一炷香后,思索了许久的沈悼,终于是下定了决心,人命关天,再这么拖下去,唐月就命不久矣了,到时候人都死了,留着清白还有何用?
沈悼一咬牙,一跺脚,恨声说道:大不了等她醒来,我任她责罚,若她实在是不解气,我这条命赔给她便是了。
说完,沈悼就开始帮唐月处理伤势,直到伤口全部处理完后,唐月都没从疼痛中醒来,只是额头上布满了汗水。
沈悼又打来了清水,替唐月仔细擦拭了伤口,和布满汗水尘土的小脸,直到做完这一切,沈悼才听到庙外传来了声音。
算算时间,应该是那黑白无常赶到了此地,但出于戒备,沈悼还是问道:庙外是何许人也?
话音未落,就听到了谢必安那清冷的声音:少主,是我们。
随即两人就要进到庙内,但现在的唐月,不方便外人见到,沈悼只得出言阻止道:两位先生,里面有伤者,不便打扰,请在庙外等候,我这就出来相见,随即沈悼就迈步出了庙门。
见到两位先生并无损伤,沈悼悬着的心,总算是放下了,刚要开口询问战果,就发现黑无常,正一脸不怀好意的看着自己。

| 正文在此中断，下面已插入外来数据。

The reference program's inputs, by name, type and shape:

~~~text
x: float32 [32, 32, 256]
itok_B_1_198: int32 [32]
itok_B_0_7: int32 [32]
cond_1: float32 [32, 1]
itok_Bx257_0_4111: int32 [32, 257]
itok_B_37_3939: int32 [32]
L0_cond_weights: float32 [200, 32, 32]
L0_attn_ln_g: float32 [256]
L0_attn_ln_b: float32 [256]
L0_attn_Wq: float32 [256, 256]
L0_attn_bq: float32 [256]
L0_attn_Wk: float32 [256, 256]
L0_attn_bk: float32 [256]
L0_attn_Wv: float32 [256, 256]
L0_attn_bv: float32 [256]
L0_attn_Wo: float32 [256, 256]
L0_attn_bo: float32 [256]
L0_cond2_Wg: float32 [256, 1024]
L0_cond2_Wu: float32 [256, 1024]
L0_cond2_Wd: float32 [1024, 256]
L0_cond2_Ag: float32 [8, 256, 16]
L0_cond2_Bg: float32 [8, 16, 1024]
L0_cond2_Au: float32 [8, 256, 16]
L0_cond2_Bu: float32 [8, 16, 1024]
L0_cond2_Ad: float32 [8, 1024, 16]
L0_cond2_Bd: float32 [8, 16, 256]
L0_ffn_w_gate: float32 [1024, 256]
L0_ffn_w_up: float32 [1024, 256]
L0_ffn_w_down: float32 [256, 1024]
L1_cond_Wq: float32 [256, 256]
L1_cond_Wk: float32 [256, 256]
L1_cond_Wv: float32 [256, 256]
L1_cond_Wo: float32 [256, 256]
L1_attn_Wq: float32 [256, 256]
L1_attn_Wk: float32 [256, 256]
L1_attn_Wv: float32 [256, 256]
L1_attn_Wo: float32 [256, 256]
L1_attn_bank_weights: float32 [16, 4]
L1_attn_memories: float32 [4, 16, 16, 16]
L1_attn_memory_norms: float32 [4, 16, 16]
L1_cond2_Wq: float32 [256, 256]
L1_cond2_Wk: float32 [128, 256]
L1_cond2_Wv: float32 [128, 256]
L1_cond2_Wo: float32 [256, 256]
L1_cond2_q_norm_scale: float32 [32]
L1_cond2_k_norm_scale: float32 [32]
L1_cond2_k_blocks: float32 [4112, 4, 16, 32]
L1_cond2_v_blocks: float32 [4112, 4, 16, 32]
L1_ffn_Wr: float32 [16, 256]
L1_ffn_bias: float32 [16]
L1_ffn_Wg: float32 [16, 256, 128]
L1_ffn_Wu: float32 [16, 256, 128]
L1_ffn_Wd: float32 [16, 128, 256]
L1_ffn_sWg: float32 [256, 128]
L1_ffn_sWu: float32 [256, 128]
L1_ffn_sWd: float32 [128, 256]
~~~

瞬间,沈悼就起了一身鸡皮疙瘩,硬着头皮的问道:范先生,我可是有何不妥?不知先生为何如此看我?
只见范无救尴尬的笑了两声说道:少主,你不让我们老哥俩进去,是不是金屋藏娇了?
沈悼闻言,顿时大窘:范先生,玩笑了,只是伤者需要静养罢了,咱们还是不宜打扰到她的休息。
可那伤者明明是,范无救话刚说到一半,就被谢必安踢了一脚,顿时恼怒到:老谢,你踢我干嘛,没看我正在和少主讨论事情呢吗?

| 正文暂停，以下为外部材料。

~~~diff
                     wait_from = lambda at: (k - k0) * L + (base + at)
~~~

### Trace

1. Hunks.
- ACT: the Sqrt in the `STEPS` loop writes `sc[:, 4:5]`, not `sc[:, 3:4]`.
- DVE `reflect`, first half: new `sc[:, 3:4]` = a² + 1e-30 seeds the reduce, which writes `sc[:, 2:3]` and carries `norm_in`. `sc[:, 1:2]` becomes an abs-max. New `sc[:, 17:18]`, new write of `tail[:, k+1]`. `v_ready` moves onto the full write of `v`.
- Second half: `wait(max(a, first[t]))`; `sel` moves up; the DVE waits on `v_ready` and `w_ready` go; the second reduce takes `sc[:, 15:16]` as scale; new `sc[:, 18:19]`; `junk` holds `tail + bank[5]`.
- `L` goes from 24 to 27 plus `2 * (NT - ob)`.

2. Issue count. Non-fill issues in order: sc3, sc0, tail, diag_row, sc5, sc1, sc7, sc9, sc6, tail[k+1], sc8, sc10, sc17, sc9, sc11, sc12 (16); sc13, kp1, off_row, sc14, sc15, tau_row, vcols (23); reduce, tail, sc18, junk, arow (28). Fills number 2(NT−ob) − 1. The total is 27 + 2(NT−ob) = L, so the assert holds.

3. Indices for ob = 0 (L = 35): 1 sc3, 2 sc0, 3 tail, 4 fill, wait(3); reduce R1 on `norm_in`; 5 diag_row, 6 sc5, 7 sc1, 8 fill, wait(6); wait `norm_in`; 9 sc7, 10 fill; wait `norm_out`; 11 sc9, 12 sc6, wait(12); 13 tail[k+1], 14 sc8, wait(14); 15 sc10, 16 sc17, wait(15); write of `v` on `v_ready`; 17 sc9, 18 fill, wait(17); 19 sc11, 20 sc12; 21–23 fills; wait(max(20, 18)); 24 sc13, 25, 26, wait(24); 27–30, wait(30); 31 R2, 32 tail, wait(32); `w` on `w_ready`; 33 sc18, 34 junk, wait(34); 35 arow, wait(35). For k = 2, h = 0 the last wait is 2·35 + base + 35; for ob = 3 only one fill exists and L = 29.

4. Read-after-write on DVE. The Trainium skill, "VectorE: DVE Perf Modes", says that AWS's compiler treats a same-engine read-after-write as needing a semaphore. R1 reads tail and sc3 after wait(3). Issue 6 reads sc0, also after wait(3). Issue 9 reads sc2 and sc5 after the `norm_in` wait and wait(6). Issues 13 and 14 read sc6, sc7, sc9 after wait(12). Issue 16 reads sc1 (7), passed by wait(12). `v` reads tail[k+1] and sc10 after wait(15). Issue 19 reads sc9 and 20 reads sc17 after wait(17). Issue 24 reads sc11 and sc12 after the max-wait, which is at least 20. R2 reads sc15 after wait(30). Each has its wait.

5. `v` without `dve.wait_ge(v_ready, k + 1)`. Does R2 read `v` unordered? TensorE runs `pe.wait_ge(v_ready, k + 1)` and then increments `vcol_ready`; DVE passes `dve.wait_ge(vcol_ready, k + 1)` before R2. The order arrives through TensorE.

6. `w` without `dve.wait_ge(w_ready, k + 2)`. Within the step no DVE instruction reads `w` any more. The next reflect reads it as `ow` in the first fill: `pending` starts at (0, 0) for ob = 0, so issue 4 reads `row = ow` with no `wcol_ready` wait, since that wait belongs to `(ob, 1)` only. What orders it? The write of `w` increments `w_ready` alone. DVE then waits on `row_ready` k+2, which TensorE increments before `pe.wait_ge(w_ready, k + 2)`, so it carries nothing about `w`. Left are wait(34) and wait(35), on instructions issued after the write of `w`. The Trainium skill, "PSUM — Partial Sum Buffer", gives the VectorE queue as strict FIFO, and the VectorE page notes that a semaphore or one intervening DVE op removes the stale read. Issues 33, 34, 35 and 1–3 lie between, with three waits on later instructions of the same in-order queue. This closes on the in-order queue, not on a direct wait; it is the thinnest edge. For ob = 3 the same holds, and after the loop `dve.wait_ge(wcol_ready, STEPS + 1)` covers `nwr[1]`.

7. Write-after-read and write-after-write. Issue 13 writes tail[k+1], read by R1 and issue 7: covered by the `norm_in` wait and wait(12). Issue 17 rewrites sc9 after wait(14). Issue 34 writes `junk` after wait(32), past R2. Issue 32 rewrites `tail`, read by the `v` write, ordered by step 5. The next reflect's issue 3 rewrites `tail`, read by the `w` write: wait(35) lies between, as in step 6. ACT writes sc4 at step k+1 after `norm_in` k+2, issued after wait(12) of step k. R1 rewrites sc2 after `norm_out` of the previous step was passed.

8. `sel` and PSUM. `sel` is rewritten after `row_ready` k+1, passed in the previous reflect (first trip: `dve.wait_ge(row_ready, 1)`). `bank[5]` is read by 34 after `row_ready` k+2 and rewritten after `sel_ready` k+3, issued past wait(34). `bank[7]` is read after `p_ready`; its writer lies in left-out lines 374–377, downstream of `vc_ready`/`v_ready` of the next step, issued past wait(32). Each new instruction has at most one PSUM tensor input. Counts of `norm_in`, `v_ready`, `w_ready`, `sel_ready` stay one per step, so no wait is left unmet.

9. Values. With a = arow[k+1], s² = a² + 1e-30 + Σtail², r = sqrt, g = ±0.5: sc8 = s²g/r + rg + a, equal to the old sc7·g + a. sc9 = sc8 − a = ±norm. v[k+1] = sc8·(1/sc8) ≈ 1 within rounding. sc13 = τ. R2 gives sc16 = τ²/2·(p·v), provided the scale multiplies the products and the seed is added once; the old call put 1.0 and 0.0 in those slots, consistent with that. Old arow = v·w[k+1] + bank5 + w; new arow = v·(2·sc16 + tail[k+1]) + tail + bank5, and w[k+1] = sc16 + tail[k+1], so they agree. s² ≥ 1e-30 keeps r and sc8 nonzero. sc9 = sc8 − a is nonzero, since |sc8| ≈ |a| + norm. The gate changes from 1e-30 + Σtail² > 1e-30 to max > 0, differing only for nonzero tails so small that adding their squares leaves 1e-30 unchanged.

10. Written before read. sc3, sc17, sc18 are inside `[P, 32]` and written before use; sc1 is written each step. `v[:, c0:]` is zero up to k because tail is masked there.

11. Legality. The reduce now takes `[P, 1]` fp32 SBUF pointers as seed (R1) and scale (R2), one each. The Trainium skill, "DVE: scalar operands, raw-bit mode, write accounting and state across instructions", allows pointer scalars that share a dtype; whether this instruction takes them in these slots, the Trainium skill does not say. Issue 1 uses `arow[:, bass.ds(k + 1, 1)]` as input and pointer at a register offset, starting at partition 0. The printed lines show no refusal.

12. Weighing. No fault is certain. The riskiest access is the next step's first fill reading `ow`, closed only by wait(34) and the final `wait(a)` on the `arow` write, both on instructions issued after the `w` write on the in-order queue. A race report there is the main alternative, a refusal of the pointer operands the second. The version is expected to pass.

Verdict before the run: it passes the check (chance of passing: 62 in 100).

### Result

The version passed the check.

谢必安冷冷的,看了一眼范无救,开口说道:你话太多了,咱们的职责,只是保护少主,至于少主的事情,你就不用操心了。
此时沈悼也是窘迫不已,毕竟唐月的身份,自己已经知晓,只是不知这两个老头,是如何得知的。
但是当务之急,是不要再继续这个话题了,否则沈悼,是真的要疯掉了,思及至此,沈悼连忙岔开了话题。